Corticosteroids: Systemic corticosteroids are rarely used in the treatment of psoriasis anymore due to the possibility of them causing a severe outbreak of psoriasis. On rare occasions they are used in conjunction with methotrexate in acute psoriasis for a short period and under close monitoring.

Oral Retinoids: These are synthetic derivatives of Vitamin A and directly affect the growth and differentiation of skin cells. The drug can clear the disease and help the skin stay clear for up to a year. However this form of treatment is only suitable for some people.

Cyclosporine: This drug is typically used to put the disease in remission when people have severe, disabling and uncontrollable psoriasis or psoriatic arthritis. The drug is derived from fungi and found in soil and is a potent immunosuppressant. For the psoriasis sufferer the drug will slow down the abnormally rapid skin cell turnover and reduce the number of activated white blood cells in the skin.
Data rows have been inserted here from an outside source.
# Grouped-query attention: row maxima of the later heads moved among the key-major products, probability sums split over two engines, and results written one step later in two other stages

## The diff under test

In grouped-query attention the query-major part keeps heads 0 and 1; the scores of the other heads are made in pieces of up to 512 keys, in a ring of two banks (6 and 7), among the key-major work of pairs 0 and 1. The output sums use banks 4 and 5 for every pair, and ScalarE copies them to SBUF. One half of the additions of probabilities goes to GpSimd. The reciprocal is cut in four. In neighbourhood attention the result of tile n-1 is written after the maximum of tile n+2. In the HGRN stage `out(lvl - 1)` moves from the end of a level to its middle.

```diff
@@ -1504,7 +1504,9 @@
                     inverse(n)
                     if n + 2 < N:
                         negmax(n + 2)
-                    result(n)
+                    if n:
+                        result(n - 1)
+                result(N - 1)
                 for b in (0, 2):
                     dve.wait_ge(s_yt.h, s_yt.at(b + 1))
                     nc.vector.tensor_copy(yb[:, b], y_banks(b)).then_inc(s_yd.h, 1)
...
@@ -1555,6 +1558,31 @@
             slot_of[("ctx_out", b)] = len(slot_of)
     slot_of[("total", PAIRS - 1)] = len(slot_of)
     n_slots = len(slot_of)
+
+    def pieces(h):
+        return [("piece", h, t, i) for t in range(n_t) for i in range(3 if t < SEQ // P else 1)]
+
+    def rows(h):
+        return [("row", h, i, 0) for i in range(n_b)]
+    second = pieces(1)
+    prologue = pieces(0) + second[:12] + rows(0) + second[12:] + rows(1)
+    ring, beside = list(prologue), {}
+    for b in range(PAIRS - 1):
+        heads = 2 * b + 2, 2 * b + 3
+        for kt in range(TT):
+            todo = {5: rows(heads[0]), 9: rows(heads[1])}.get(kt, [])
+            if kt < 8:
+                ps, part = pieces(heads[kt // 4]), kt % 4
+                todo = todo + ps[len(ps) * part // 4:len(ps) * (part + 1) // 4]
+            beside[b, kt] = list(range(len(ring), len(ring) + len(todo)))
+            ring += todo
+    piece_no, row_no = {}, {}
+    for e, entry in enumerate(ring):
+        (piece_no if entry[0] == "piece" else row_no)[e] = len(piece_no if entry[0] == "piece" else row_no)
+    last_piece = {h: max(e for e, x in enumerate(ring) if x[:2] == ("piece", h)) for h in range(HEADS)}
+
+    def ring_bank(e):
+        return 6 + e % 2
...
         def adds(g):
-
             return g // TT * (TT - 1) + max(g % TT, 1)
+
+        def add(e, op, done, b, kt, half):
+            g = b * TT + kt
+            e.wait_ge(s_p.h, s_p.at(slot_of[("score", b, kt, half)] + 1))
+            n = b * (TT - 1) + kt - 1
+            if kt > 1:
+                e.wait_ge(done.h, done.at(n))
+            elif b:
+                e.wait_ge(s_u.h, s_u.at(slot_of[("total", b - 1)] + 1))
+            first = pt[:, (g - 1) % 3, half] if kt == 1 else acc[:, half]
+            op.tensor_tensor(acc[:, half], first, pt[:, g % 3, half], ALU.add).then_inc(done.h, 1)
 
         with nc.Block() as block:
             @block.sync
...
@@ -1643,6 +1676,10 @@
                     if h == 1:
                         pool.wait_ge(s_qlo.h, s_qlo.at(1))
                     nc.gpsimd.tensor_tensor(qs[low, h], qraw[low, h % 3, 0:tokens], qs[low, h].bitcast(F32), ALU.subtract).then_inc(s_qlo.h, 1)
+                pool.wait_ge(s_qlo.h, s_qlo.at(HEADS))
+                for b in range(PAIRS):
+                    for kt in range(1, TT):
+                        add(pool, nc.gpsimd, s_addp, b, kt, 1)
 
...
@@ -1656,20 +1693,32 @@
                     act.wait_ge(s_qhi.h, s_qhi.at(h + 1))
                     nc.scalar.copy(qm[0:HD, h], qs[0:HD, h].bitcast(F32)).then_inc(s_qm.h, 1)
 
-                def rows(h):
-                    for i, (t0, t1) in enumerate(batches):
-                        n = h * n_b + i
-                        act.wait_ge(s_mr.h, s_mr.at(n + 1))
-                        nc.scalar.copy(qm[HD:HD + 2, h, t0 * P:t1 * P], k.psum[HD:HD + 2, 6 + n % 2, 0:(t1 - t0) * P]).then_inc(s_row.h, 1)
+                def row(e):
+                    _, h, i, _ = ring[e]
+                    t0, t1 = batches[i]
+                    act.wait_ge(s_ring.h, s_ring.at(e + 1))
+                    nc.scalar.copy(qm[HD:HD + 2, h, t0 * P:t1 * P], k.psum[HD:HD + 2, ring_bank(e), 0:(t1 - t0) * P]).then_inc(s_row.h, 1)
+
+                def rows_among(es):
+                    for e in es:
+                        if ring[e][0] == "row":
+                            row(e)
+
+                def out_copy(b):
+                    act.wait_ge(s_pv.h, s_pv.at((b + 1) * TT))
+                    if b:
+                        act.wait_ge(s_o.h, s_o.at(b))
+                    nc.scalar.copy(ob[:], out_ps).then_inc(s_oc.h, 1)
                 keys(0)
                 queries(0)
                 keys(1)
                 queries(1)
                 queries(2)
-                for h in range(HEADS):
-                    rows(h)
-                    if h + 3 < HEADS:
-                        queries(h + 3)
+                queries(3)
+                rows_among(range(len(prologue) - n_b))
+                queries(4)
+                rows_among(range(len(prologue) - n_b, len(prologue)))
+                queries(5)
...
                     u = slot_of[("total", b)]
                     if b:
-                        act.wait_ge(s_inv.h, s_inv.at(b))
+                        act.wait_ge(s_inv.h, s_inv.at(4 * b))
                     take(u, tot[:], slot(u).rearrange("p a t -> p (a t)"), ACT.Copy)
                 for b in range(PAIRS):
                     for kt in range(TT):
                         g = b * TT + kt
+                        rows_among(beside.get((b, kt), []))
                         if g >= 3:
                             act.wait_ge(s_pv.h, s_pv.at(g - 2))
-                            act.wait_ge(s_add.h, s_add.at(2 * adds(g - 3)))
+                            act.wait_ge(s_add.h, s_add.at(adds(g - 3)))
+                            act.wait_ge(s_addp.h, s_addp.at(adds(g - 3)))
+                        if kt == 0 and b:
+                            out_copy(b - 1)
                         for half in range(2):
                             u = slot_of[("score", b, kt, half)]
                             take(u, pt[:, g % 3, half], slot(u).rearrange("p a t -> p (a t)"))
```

Studies show the drug will benefit about ½ the patients who use it and can result in remission in about 16 weeks. It is reserved for treatment of psoriasis that does not respond to other therapy.

ULTRAVIOLET LIGHT THERAPY

It is unknown why but most people suffering from psoriasis respond well to ultraviolet light (UVL) which occurs naturally in sunshine. UVL works best when used in conjunction with topical medications.

Natural Sunlight Therapy: Many can achieve a temporary remission when natural sunlight is used as a part of their treatment regimen. It is important to seek medical advice prior to using the sun to help clear up your skin simply to determine how much sun your skin can safely take. Natural sunlight therapy requires a regular schedule, persistence and care to prevent over exposure.

Photochemotherapy: This is a very reliable and frequently used form of treatment for people with severe to moderate psoriasis covering 1/3 or more of their body. It combines the use of the drug psoralen with UVA light and is more commonly called PUVA Therapy. PUVA Therapy is often used in rotation with other forms of treatment like methotrexate and cyclosporine.